Des organoïdes pour étudier les troubles du développement cérébral
« C’est très intriguant et très étonnant » déclare Hongjun Song, neuroscientifique du développement à l’Université de Pennsylvanie. Bien que le travail soit préliminaire, ajoute-t-il, les similitudes avec les schémas EEG du nouveau-né prématuré suggèrent que les organoïdes pourraient éventuellement être utiles pour l’étude des troubles du développement du cerveau, tels que l’épilepsie ou l’autisme.
Song pense également qu’étudier l’origine des schémas EEG dans un organoïde pourrait aider les chercheurs à comprendre comment les rythmes EEG apparaissent dans un cerveau humain en développement. Mais toute la communauté scientifique ne se range pas au constat fait par les auteurs de l’étude.

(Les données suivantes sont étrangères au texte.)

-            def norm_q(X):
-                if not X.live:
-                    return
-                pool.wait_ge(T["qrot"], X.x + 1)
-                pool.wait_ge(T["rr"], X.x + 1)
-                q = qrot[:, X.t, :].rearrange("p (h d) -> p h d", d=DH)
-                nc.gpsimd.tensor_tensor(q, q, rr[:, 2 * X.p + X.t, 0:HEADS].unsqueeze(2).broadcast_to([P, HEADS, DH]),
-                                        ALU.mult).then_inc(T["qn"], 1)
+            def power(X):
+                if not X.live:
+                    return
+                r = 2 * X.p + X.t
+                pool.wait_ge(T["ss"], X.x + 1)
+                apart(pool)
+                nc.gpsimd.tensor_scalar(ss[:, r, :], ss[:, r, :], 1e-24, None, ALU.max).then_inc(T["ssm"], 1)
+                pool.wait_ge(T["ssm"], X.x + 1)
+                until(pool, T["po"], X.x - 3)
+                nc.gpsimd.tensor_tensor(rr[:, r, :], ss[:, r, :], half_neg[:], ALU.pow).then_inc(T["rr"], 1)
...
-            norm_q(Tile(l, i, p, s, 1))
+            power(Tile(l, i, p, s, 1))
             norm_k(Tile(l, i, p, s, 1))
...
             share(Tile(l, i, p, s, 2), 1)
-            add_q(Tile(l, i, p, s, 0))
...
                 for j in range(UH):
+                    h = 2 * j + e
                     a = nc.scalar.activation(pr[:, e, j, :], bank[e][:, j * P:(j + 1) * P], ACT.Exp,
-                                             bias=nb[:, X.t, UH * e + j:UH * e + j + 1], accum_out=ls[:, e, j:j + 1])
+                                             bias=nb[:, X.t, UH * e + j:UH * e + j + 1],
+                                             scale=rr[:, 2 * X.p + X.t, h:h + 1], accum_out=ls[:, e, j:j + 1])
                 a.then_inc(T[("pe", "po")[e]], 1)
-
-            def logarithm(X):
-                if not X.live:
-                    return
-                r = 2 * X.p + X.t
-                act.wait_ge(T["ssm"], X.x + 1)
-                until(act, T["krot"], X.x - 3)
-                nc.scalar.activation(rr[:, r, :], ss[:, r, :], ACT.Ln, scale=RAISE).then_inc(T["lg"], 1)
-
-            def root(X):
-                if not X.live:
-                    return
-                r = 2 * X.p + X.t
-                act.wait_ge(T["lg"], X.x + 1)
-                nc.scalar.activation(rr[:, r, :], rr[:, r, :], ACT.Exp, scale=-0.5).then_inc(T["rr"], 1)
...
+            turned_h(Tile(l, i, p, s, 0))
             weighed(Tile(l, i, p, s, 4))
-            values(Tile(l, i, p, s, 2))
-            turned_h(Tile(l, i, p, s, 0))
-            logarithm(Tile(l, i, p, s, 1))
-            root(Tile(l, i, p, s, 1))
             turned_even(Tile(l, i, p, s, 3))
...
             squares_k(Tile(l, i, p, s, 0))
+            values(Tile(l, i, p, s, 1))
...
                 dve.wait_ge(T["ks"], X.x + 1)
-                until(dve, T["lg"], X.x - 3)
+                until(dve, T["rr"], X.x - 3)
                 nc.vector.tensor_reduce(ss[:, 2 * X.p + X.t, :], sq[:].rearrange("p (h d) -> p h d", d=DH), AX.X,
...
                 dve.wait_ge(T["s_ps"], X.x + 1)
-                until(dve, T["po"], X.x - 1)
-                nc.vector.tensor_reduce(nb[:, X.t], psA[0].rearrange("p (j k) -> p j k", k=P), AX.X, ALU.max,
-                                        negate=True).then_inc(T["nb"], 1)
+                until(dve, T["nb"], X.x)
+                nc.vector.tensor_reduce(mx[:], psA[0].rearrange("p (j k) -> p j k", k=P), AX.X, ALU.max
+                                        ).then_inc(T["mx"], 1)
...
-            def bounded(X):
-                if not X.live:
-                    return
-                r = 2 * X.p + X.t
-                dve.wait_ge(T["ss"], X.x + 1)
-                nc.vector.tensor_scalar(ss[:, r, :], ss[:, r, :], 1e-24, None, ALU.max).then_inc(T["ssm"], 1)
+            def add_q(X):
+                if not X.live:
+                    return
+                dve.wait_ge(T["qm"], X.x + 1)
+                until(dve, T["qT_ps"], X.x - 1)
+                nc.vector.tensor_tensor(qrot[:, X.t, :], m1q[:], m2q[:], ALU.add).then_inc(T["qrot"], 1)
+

Le fait que les ondes cérébrales des organoïdes ressemblent à celles des bébés prématurés ne signifie pas qu’ils font la même chose, déclare Sampsa Vanhatalo, neurophysiologiste à l’Université d’Helsinki, qui a développé la base de données d’EEG pour nourrissons à laquelle Muotri a comparé les mesures des organoïdes.

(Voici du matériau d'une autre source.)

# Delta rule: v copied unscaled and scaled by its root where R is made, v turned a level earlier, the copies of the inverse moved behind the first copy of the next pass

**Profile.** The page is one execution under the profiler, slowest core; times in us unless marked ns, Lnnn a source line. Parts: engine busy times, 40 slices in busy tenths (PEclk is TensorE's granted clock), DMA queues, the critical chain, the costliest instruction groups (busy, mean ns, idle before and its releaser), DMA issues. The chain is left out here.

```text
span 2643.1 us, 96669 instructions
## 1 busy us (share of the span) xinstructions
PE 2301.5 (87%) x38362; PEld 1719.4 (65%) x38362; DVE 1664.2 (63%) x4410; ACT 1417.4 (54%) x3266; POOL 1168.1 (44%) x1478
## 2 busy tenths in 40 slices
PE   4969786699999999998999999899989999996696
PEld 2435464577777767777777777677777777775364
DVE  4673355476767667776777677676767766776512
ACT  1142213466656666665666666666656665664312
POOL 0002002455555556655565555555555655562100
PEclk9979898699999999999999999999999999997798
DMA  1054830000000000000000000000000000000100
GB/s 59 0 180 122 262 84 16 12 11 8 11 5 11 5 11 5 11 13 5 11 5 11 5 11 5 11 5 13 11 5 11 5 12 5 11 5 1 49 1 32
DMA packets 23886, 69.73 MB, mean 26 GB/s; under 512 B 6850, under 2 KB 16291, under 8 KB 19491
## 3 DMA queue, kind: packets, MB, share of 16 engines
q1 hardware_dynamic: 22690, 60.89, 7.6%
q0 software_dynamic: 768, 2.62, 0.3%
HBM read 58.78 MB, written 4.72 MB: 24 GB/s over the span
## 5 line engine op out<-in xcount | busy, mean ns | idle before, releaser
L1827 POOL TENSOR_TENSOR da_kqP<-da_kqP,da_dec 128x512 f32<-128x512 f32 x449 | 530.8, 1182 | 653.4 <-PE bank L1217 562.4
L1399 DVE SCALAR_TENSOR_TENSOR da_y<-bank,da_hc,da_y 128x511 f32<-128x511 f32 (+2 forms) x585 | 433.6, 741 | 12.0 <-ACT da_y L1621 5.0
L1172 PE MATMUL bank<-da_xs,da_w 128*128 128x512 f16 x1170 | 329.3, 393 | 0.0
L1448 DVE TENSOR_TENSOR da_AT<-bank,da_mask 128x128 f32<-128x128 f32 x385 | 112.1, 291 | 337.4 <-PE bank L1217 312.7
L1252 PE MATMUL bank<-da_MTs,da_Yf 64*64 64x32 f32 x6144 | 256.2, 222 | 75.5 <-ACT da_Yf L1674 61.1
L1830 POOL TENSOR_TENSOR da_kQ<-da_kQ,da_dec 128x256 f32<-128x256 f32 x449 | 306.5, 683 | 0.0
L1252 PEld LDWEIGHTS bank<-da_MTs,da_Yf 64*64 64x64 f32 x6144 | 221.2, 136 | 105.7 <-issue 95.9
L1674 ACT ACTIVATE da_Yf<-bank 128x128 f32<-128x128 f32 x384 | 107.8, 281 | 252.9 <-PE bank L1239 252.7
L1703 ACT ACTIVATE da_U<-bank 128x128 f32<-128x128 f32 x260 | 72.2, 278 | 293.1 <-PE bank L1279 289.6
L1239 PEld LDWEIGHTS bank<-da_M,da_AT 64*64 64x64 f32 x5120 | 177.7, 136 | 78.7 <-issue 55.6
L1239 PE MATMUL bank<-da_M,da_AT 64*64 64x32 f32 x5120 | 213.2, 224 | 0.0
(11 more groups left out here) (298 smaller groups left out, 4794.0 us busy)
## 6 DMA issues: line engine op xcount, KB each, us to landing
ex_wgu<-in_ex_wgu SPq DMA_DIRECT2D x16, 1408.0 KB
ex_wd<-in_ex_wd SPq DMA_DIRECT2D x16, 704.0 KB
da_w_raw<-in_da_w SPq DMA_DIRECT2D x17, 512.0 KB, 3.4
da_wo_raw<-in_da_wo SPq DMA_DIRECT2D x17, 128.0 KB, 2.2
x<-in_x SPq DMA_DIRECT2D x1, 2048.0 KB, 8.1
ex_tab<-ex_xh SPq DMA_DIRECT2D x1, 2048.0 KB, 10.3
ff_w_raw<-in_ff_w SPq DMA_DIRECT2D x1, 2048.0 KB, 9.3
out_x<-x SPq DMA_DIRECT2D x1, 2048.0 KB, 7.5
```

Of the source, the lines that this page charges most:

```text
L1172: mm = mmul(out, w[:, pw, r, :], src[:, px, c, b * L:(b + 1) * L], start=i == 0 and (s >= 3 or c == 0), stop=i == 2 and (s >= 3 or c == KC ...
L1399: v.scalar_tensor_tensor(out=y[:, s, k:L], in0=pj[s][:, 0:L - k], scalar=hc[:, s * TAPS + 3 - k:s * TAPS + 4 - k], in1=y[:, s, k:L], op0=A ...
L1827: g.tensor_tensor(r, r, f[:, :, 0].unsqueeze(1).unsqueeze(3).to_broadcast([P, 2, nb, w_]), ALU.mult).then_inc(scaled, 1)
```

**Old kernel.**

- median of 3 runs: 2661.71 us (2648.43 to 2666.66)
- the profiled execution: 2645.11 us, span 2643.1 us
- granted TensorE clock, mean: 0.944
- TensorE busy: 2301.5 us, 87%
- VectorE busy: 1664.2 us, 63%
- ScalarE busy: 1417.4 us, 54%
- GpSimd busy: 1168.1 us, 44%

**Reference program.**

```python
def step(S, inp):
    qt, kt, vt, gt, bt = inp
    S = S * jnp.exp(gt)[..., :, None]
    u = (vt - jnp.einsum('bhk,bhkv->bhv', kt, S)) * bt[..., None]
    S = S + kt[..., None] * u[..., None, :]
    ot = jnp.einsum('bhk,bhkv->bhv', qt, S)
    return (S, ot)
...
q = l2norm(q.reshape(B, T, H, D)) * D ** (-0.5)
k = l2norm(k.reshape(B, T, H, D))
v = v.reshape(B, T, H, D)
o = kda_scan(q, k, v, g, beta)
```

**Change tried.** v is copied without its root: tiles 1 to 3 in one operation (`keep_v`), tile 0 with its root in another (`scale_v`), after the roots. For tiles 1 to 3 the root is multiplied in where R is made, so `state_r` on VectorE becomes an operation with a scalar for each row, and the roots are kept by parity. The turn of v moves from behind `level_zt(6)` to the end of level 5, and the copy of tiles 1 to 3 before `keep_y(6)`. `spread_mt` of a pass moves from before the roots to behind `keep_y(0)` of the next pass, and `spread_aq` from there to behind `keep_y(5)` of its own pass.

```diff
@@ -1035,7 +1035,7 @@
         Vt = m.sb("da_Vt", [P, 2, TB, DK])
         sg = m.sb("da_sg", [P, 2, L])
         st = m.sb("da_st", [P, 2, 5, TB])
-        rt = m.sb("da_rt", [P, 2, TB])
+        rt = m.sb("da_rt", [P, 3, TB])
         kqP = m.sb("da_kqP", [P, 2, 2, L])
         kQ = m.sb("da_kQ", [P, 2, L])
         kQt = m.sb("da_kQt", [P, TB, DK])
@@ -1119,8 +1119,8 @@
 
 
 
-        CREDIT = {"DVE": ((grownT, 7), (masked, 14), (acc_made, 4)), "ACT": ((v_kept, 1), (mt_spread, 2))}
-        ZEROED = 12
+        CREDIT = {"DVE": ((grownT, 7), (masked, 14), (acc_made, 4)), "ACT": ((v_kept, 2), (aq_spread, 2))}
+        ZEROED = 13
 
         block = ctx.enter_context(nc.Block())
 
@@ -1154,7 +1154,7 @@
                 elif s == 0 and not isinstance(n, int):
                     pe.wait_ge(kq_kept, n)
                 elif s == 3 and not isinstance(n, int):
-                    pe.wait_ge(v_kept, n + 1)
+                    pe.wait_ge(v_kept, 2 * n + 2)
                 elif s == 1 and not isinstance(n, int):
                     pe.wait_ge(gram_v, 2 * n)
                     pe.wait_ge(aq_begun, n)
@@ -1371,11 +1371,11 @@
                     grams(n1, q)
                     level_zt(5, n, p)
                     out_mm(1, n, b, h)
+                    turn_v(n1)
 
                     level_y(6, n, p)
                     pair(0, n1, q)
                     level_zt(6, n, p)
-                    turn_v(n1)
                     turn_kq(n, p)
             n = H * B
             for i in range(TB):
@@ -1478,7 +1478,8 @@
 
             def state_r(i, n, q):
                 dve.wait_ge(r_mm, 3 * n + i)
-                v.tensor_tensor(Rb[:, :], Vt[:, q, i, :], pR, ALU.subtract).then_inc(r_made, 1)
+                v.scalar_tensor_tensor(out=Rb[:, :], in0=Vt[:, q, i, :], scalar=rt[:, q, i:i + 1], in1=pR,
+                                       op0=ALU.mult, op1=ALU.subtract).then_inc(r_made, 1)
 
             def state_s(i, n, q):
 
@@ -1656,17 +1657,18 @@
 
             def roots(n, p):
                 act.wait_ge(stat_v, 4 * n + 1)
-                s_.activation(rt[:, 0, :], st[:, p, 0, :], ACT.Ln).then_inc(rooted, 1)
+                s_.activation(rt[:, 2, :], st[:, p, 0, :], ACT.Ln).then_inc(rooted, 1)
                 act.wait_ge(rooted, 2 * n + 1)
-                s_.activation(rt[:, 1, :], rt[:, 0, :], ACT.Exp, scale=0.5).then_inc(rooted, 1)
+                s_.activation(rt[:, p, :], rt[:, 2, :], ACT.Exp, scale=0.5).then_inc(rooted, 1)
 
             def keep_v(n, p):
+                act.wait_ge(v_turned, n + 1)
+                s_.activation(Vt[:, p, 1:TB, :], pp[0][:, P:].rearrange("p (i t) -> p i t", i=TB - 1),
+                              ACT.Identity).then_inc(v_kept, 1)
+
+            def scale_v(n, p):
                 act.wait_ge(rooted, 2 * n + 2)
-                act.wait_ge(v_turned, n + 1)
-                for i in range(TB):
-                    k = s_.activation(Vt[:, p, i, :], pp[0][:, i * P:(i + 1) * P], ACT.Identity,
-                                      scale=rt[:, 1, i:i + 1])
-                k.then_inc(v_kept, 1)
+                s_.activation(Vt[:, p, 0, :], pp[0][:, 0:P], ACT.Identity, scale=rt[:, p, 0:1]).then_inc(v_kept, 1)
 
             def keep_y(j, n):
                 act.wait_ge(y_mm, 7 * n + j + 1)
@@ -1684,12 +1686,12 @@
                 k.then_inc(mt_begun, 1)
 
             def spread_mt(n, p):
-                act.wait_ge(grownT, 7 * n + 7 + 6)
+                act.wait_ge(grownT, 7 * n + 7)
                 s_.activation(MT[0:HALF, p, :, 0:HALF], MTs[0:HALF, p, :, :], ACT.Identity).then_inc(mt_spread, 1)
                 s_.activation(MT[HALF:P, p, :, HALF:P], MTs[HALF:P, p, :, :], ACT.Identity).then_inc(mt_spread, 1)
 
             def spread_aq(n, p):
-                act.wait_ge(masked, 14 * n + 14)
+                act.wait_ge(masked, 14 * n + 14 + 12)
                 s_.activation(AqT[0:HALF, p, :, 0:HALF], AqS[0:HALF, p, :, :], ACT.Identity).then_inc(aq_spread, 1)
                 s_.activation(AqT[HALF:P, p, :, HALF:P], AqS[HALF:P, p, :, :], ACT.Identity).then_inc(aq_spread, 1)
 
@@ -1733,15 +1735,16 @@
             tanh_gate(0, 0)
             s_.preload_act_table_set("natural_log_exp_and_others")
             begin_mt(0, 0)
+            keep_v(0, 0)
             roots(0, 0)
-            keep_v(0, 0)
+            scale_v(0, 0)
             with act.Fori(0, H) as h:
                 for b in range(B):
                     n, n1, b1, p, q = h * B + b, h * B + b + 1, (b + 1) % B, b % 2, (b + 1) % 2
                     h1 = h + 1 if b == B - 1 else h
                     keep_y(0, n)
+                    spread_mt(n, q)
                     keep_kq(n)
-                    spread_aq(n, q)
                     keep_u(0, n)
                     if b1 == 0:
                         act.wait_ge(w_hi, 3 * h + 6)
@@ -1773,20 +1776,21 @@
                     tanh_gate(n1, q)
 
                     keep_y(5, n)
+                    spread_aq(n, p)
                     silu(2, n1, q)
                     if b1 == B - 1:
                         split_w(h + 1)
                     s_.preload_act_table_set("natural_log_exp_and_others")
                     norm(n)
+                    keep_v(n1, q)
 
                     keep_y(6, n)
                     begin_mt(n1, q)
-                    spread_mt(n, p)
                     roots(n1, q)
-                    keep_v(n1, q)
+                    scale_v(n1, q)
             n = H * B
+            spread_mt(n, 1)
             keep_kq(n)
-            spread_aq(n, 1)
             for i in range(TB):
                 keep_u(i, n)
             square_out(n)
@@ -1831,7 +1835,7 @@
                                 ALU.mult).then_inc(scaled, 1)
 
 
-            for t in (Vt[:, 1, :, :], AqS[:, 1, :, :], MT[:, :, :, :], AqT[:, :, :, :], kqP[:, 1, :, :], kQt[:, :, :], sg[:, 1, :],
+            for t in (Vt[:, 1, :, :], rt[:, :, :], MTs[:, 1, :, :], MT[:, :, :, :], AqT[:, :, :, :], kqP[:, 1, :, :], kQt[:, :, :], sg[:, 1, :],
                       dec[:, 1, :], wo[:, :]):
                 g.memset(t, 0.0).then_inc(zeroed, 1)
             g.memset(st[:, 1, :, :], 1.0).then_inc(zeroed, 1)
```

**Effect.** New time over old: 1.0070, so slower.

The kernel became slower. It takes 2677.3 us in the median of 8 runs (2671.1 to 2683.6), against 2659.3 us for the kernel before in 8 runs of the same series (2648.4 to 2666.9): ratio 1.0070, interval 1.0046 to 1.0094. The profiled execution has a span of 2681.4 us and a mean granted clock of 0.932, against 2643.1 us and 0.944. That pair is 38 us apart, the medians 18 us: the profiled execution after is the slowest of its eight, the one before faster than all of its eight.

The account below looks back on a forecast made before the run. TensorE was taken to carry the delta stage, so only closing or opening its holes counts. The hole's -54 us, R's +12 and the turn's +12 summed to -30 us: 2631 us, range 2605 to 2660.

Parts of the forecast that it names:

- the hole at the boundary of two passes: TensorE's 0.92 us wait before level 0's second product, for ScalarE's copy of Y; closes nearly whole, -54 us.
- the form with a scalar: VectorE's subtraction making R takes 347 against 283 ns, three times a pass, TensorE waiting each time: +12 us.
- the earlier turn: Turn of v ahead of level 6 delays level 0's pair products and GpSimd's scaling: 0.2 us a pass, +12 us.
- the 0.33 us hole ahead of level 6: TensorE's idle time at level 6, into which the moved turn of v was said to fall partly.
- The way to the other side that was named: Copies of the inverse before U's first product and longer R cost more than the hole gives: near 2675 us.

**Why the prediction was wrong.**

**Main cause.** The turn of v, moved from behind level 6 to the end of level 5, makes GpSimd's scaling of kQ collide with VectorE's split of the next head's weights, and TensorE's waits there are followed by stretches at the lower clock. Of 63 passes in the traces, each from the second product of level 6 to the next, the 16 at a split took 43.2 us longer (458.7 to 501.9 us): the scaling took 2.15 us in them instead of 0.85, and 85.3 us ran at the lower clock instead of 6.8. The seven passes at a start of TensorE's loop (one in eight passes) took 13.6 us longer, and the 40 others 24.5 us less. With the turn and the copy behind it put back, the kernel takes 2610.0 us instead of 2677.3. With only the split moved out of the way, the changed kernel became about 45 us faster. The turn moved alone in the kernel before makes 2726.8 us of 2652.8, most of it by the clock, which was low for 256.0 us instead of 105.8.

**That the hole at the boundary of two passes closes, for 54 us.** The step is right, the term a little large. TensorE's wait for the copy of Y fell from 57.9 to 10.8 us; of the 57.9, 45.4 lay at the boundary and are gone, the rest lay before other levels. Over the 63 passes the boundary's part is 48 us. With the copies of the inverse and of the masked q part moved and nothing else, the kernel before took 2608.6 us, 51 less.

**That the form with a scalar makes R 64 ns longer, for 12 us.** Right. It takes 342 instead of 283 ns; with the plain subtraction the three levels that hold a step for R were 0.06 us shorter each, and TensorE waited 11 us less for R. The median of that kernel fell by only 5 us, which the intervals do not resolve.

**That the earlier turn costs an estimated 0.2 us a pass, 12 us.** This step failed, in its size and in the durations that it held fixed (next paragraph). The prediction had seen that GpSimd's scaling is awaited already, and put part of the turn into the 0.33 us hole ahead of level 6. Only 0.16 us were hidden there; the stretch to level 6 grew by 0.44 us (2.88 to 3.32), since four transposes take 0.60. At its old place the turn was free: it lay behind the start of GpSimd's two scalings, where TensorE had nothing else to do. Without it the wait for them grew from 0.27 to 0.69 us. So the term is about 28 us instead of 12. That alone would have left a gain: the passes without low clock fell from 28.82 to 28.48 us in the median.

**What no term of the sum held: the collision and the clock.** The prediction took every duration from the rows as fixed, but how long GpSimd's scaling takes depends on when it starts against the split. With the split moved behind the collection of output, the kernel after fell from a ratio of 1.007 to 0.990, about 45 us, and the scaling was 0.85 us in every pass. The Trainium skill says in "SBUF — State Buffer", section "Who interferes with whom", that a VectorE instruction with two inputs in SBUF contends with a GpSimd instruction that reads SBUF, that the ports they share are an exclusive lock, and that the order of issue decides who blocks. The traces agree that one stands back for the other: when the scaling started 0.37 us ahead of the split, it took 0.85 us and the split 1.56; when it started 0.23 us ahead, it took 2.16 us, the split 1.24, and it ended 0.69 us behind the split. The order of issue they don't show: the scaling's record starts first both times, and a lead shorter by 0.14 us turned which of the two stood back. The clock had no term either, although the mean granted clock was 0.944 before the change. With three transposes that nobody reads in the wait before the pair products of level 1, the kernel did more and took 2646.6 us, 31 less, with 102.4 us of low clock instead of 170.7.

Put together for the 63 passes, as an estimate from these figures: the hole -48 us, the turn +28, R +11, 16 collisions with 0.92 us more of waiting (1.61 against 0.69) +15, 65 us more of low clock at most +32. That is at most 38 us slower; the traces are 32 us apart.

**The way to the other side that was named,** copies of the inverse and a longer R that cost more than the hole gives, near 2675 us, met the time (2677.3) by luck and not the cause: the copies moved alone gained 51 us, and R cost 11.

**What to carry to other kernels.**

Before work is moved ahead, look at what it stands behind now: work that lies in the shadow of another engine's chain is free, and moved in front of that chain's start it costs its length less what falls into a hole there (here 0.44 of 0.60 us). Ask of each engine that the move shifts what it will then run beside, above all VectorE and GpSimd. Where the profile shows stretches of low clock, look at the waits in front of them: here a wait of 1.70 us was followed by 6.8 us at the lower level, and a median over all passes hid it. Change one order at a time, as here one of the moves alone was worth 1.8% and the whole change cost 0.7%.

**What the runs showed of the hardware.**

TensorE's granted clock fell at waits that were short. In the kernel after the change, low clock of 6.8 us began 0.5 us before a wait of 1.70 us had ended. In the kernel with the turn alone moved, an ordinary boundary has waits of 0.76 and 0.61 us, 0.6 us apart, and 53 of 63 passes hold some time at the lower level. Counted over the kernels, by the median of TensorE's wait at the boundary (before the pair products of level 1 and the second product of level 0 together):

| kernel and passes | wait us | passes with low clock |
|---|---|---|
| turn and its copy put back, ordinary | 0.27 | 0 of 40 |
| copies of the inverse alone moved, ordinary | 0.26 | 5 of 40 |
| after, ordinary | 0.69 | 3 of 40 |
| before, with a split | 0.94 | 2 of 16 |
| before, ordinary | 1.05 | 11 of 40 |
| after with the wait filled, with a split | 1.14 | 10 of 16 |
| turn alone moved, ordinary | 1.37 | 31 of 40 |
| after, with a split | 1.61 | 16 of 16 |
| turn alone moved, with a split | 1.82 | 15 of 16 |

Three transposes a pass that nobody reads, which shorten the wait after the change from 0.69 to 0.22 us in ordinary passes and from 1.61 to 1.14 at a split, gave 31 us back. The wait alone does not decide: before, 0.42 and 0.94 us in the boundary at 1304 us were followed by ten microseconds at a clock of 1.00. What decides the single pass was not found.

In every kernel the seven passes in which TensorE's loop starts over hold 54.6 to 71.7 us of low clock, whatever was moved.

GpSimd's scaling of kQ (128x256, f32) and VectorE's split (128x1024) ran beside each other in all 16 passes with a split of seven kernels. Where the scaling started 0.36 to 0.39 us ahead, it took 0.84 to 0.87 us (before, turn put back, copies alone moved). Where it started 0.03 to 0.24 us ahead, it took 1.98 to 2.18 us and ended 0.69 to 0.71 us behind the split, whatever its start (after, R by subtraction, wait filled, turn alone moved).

Et prouver qu’il en va de même sera difficile, car les chercheurs en savent très peu sur la façon dont le cerveau des bébés est câblé, explique Arnold Kriegstein, neurologue à l’Université de Californie. Les organoïdes pourraient manquer de composants clés qui alimentent les modèles EEG dans de vrais cerveaux, ajoute-t-il.
Le problème de la conscience
Néanmoins, le projet soulève des questions éthiques sur le point de savoir si les organoïdes pourraient développer une conscience, explique le neuroscientifique Christof Koch, président et responsable scientifique en chef de l’Allen Institute for Brain Science à Seattle (Washington). Mais il reconnaît qu’il pourrait être difficile de savoir quand un organoïde est conscient, car les chercheurs ne sont même pas d’accord sur la façon de mesurer la conscience chez l’adulte, ou encore sur le fait de déterminer à quel stade développement elle apparaît chez le nourrisson.
Muotri dit qu’il envisagerait d’arrêter le projet s’il était prouvé que les organoïdes étaient devenus conscients, mais ils sont pour le moment très primitifs. « C’est une zone très grise à ce stade, et je ne pense pas que quiconque ait une vision claire du potentiel de tout cela » conclut-il.